Two rules that must be followed before being promoted.

two rules

The hardest day a leader, manager, or supervisor will ever have is the first day in their new position. On the first day, the supervisor comes in with grandiose ideas how they will be the “leader” and transformer of individuals in the group into a “team” that beats all existing records. They will develop a spirit of collaboration and camaraderie that everyone in the organization will want to join. Other leaders with lesser ability will clamor to your office to know the secrets of ultimate team building and success. For most this is a dream. Unbeknownst to most new supervisors, the stage has already been set for failure because they did not do two critical steps to lay the foundation for their success.

Let’s start at the bottom and work our way up to fix the problems. The foundation for success begins when the supervisor does some introspection and determines what is truly important to them as a person. This is extremely difficult for most people, because they are afraid of what they will find when they examine their inner self.

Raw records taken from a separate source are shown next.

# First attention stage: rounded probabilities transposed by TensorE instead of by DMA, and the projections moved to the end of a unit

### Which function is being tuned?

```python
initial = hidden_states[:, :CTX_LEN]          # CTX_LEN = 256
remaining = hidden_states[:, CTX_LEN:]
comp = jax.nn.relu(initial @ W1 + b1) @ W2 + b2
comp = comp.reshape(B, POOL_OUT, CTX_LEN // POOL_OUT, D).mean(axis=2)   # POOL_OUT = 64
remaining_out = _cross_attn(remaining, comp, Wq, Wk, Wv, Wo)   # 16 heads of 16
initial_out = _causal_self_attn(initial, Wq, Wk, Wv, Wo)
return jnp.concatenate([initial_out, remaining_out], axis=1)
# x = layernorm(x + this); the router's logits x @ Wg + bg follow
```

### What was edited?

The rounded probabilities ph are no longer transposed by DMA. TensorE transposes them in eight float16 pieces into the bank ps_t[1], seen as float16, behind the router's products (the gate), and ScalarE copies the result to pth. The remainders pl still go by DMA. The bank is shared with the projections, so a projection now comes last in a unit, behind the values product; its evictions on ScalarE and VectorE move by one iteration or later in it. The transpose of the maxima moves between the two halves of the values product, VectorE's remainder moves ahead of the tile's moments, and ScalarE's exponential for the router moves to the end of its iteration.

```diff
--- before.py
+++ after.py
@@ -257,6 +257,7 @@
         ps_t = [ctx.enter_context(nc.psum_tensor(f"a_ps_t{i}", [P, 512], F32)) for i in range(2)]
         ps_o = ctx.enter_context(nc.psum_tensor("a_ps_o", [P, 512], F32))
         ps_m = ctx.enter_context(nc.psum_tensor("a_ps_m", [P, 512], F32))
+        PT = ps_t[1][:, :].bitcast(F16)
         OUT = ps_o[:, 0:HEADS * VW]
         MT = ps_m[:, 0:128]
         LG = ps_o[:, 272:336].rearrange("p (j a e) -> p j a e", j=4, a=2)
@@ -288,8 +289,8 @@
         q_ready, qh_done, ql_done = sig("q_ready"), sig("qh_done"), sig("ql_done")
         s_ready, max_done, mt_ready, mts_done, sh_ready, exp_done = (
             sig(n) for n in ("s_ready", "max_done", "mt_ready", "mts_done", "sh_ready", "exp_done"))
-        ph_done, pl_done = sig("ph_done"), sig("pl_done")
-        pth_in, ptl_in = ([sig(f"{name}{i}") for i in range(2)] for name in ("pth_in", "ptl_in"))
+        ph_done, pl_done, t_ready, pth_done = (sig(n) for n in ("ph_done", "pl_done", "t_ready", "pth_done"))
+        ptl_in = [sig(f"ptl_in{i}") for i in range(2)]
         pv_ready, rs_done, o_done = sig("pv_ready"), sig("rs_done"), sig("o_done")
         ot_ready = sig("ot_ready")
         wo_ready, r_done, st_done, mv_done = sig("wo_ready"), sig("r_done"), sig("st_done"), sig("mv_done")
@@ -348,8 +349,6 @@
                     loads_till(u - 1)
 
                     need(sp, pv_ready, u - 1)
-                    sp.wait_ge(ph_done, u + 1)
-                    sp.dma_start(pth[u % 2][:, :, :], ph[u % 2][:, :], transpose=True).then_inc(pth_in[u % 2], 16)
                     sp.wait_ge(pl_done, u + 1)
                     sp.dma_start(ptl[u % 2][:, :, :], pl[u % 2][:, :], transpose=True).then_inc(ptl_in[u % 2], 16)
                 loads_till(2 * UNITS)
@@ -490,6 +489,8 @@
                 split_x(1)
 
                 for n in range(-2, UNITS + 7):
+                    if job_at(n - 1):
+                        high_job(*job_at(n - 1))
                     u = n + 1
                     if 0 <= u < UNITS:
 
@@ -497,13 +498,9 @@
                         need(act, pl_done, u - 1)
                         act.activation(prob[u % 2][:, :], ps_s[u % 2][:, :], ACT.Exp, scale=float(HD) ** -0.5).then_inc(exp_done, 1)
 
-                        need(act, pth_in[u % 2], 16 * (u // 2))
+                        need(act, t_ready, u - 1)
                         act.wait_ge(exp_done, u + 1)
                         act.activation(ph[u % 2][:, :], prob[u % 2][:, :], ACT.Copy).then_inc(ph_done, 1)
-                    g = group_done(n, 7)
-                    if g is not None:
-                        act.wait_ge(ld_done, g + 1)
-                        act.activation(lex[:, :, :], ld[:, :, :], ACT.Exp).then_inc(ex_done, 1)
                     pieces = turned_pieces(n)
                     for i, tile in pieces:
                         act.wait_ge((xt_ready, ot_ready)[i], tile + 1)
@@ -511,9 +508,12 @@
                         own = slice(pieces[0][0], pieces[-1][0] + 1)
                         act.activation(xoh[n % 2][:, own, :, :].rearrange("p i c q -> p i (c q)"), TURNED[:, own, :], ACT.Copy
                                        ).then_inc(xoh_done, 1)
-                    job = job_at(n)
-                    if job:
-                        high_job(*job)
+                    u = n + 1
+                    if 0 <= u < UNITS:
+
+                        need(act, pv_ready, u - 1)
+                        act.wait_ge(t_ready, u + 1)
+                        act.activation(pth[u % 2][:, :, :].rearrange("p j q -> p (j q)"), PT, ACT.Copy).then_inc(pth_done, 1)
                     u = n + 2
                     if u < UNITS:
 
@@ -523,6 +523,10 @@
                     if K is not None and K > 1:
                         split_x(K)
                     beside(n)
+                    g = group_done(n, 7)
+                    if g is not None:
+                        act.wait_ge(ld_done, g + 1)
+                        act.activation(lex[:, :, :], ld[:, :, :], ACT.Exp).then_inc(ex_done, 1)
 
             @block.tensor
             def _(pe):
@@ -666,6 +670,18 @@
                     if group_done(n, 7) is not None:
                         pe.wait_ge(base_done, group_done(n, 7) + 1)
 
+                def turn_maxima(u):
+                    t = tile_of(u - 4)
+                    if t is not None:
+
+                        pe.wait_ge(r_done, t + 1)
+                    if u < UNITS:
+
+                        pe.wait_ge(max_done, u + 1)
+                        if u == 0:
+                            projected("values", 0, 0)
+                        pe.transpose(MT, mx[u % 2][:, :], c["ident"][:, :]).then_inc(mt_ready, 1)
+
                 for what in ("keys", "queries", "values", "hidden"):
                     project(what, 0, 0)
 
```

For example, you may realize you are truly not a “people person”. You can decide to work on that skill, or develop other approaches to make effective connections to the individuals who now work for you. But you learned a critical lesson about yourself and can now work around the problem to make connections. Effective leaders make connections to their teams on the one to one level. They are authentic about themselves and what they want to accomplish. Supervisors create goals that they believe should be reached, but never make the deep down connections at the individual level.

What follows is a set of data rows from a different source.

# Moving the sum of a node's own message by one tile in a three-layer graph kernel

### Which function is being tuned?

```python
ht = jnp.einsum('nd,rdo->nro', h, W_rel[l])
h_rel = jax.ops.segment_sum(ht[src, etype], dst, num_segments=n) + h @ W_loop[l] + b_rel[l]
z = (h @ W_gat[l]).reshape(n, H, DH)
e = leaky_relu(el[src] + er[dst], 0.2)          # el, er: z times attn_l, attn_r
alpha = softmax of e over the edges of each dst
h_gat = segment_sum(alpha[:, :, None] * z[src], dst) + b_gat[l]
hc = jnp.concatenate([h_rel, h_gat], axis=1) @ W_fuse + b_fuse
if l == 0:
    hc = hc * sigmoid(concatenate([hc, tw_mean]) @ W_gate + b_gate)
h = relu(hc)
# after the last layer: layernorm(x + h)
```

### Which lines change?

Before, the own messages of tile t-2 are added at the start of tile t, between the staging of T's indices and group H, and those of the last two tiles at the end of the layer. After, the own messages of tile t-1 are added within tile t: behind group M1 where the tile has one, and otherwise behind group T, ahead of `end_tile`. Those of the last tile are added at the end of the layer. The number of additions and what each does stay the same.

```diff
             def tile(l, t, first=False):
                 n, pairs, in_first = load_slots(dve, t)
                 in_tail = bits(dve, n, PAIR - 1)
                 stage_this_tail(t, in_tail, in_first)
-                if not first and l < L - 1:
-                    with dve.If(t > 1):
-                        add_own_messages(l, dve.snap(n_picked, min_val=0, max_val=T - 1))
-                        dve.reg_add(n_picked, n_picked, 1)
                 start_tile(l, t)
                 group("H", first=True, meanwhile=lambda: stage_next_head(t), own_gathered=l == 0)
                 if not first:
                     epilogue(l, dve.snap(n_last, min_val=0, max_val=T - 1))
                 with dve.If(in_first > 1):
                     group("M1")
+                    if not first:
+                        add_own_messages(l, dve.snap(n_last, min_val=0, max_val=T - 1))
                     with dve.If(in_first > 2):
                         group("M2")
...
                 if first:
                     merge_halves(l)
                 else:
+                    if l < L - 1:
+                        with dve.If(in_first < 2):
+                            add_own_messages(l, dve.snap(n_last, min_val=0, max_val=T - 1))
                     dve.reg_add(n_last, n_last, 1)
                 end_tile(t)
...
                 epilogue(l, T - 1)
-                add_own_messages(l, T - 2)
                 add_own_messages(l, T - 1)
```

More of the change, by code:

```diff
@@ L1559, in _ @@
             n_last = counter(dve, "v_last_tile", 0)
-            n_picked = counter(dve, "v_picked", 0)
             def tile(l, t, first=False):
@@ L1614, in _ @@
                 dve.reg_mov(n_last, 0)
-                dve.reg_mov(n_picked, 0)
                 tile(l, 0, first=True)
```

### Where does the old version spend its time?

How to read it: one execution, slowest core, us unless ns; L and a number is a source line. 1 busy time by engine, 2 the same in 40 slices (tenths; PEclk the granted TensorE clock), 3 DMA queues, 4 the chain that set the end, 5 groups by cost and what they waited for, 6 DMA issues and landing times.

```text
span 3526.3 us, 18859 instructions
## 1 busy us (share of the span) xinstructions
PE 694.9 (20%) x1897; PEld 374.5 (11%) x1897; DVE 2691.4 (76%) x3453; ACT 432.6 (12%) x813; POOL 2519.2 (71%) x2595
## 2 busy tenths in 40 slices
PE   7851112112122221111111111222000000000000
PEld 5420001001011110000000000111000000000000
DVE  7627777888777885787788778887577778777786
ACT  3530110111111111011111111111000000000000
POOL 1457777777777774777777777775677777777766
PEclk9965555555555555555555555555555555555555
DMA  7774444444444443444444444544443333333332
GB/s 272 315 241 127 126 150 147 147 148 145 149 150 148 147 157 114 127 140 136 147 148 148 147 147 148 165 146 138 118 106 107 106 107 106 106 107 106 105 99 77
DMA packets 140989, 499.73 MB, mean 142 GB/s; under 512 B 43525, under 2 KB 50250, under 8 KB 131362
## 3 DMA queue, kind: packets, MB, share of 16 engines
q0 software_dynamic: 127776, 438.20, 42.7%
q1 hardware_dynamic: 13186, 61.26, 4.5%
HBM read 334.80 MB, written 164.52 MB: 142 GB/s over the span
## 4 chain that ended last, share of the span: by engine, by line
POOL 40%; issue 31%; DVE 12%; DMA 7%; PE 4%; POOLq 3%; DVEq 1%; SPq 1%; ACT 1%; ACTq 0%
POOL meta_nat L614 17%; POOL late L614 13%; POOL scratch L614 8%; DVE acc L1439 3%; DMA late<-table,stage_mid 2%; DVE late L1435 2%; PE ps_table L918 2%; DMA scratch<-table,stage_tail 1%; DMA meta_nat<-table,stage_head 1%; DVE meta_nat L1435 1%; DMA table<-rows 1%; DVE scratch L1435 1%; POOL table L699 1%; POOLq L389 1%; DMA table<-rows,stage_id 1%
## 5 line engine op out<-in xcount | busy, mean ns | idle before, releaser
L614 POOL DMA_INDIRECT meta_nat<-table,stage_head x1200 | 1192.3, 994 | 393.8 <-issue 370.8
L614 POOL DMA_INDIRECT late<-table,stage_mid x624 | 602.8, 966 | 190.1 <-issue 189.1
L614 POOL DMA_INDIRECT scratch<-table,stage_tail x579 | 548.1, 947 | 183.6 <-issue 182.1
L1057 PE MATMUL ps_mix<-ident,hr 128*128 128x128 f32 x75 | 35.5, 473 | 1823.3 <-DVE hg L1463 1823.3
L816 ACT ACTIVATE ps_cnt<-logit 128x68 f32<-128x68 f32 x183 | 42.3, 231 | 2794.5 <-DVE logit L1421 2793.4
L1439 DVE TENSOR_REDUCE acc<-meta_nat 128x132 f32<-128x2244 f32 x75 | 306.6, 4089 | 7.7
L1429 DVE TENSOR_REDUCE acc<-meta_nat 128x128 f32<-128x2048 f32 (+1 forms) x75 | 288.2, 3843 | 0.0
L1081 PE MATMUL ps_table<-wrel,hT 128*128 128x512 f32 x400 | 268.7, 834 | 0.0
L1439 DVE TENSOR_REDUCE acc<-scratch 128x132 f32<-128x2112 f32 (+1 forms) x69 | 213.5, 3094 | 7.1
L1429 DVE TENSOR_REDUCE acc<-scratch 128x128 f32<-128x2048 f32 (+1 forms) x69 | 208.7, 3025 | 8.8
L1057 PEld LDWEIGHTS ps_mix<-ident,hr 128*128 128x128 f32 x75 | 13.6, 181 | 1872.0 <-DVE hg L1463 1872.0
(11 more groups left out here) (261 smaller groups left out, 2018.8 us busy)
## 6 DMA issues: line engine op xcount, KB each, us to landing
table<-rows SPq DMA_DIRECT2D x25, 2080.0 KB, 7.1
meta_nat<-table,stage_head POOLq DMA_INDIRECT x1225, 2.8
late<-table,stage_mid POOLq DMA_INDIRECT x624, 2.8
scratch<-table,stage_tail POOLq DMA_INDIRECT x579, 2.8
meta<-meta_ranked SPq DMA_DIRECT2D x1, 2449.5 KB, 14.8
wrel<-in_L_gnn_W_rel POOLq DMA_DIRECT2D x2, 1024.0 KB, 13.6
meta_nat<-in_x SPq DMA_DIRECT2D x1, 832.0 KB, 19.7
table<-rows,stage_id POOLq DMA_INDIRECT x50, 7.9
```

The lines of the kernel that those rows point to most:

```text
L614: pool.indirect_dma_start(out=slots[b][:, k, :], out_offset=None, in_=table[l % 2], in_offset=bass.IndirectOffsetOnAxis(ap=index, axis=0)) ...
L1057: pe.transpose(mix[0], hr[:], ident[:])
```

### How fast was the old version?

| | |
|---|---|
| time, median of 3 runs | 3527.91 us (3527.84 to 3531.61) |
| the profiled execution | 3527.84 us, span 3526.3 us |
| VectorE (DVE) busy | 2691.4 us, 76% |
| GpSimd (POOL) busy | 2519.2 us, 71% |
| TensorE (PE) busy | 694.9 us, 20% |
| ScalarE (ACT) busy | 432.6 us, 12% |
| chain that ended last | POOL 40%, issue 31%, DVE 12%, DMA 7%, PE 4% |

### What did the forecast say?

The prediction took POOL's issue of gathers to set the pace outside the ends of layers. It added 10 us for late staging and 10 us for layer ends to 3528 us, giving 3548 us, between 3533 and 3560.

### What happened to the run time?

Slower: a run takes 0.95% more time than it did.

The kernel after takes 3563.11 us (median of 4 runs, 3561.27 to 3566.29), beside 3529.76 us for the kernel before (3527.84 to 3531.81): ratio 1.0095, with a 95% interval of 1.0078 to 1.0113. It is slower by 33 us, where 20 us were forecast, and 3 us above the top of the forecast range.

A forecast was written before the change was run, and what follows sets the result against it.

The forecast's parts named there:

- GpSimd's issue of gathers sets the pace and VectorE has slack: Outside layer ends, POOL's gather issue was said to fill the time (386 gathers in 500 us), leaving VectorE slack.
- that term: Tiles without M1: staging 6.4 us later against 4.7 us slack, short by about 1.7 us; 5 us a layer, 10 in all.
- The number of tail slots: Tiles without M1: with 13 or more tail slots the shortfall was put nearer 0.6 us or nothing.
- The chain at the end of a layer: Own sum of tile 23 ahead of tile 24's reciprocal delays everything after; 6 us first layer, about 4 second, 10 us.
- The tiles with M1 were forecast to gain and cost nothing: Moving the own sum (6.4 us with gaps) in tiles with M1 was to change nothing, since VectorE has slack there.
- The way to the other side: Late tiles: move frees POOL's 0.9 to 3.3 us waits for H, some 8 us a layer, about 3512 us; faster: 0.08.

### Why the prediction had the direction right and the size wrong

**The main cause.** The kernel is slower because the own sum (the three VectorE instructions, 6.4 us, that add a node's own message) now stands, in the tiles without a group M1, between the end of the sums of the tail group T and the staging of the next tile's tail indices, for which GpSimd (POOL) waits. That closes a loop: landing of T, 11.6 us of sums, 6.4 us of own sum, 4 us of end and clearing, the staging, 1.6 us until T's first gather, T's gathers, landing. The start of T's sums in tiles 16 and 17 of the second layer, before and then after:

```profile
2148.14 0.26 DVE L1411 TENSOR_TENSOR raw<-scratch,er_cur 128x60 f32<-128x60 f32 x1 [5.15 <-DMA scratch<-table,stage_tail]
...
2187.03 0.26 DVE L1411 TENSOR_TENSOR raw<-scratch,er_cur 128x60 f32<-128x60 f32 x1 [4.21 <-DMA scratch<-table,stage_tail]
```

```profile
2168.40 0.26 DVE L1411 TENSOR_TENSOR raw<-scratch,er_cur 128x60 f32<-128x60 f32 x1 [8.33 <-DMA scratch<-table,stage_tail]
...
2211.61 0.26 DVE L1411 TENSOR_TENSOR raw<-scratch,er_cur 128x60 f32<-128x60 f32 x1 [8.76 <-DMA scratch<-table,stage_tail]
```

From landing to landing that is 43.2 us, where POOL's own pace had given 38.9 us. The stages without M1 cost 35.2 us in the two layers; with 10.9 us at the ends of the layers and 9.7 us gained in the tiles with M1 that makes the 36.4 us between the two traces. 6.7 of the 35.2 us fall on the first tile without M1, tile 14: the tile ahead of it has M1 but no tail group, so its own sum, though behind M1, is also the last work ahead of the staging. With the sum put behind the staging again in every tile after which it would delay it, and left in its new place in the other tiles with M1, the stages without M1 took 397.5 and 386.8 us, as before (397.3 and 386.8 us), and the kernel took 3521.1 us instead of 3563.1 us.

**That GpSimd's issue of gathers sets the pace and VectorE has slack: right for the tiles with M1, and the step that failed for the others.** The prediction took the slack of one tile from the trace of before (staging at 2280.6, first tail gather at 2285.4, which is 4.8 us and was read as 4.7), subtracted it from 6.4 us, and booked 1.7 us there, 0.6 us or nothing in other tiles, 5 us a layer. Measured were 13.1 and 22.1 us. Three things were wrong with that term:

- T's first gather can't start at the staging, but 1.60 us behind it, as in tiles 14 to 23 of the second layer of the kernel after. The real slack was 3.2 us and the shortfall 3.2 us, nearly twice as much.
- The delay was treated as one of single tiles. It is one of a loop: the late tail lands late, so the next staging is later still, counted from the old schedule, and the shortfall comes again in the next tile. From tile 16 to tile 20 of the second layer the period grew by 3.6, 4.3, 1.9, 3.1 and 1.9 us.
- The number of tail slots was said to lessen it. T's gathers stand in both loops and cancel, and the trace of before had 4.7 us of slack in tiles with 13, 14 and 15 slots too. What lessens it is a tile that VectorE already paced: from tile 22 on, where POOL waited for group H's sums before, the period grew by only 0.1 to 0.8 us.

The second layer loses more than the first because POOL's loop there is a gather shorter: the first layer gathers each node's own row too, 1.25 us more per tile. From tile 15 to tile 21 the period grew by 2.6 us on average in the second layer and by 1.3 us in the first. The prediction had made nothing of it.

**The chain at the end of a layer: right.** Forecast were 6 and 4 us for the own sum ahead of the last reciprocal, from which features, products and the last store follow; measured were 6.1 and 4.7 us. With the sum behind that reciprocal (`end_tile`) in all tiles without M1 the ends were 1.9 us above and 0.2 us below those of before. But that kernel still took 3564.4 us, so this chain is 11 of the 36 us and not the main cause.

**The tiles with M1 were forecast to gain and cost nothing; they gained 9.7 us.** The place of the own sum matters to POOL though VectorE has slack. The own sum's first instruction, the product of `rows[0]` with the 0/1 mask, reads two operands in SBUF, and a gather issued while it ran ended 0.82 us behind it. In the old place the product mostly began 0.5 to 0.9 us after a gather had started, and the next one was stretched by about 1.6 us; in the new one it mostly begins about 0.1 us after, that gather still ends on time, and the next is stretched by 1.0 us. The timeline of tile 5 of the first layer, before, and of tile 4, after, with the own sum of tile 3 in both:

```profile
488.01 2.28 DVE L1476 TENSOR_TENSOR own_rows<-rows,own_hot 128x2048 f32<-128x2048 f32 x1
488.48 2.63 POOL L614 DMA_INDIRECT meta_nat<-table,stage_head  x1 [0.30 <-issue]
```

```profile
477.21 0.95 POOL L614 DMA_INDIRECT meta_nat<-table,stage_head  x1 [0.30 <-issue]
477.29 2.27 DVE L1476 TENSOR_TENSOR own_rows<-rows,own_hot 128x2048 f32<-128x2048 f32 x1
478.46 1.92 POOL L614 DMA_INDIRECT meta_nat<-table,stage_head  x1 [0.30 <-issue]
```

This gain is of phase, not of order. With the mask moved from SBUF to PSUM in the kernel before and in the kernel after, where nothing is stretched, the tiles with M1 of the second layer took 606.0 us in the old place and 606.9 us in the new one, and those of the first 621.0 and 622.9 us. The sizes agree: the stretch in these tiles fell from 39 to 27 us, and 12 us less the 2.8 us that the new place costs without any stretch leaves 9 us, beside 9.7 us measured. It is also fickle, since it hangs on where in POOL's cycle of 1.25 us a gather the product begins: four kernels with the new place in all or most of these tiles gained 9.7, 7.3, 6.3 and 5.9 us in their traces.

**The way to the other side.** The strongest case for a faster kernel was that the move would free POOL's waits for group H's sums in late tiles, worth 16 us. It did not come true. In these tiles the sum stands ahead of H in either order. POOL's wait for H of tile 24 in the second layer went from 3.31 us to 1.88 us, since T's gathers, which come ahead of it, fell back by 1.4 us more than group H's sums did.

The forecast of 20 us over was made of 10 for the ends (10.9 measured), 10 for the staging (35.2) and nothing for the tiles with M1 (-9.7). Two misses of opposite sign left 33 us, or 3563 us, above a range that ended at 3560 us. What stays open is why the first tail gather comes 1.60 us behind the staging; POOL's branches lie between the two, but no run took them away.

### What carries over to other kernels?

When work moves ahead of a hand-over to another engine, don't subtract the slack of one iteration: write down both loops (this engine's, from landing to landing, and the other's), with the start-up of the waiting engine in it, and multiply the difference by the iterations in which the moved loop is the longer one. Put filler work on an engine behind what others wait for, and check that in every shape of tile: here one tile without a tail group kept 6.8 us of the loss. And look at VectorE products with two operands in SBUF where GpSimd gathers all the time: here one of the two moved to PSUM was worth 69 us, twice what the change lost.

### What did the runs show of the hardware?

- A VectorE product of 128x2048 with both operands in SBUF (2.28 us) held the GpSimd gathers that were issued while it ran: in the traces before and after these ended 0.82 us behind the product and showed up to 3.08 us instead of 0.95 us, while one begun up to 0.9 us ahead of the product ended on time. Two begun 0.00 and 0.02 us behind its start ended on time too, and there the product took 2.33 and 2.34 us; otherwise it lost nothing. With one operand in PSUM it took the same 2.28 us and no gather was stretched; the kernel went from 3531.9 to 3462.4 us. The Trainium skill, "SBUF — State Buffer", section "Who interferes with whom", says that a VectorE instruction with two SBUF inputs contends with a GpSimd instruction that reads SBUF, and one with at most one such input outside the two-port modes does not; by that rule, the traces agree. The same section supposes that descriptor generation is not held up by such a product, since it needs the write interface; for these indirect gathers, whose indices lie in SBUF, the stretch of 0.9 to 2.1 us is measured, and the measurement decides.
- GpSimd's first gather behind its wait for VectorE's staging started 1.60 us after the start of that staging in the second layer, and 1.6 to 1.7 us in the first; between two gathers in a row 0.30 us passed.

If you inherent an effective team, or group in need of development, you are starting from scratch. The existing effective team may instantly dissolve when you arrive. Again, you must make the connection at the individual level that you are someone to willingly follow. People will do what you tell them to do because you are their boss. The supervisor who uses this hard power is “pulling” the people to his or her goals. You have the power to reward or discipline them. People will go the extra mile for people they believe will help them, and are looking out for them. These people are “following” their leader to a goal that benefits everyone. Teams are effective, when the team is focused on a goal, and striving to reach it. If you are a bad supervisor your individuals may form up as a “team” to get rid of you. When you are a “leader” and people follow you, and your goals are aligned with the organizations goals, then as a team, you are benefitting the organization.

The second myth and mistake new supervisor make when they are first promotes is not coming in with a set of rules everyone must follow. That sounds counter intuitive to come in with a set of rules when you want to develop a team. Think about the statement in a different way. When you come in with a set of rules for people to follow you are setting the table of expectations. You are setting the stage for success by letting people know not only the sport you are playing, but the field you are playing on, and rules that must be followed. By developing a set of rules and setting down what is acceptable and unacceptable behavior you are creating the foundation for success. When you come in trying to build camaraderie and say, “we will make it up as we go” you have just made a fatal mistake for you becoming a leader. As situations arise you have not set foundation for your decision making. Your individual’s, notice I did not say team, will be always be wondering what is and is not acceptable. They will push the limits because they do not know what the boundaries are. You will become angry because the individuals are breaking your nonexistent rules. By trying to be friendly and not setting down rules you are in fact going to make it hard to create a team. In fact you will create a dysfunctional atmosphere because your individuals do not know what to expect from you, the supervisor. By first setting your rules down, and consistently following them, you can then develop a sense of acceptable behavior with consequences for rule breaking. Then, you can start developing team norms that are developed and agreed upon by your team.

The first day as a supervisor is always the hardest. The dream of the position now meets reality. By understanding two simple rules you can significantly improve your chances of success. First, determine what is important to you. Second, setting rules and standards for people to follow, you are now setting the foundation for success and building a highly effective team.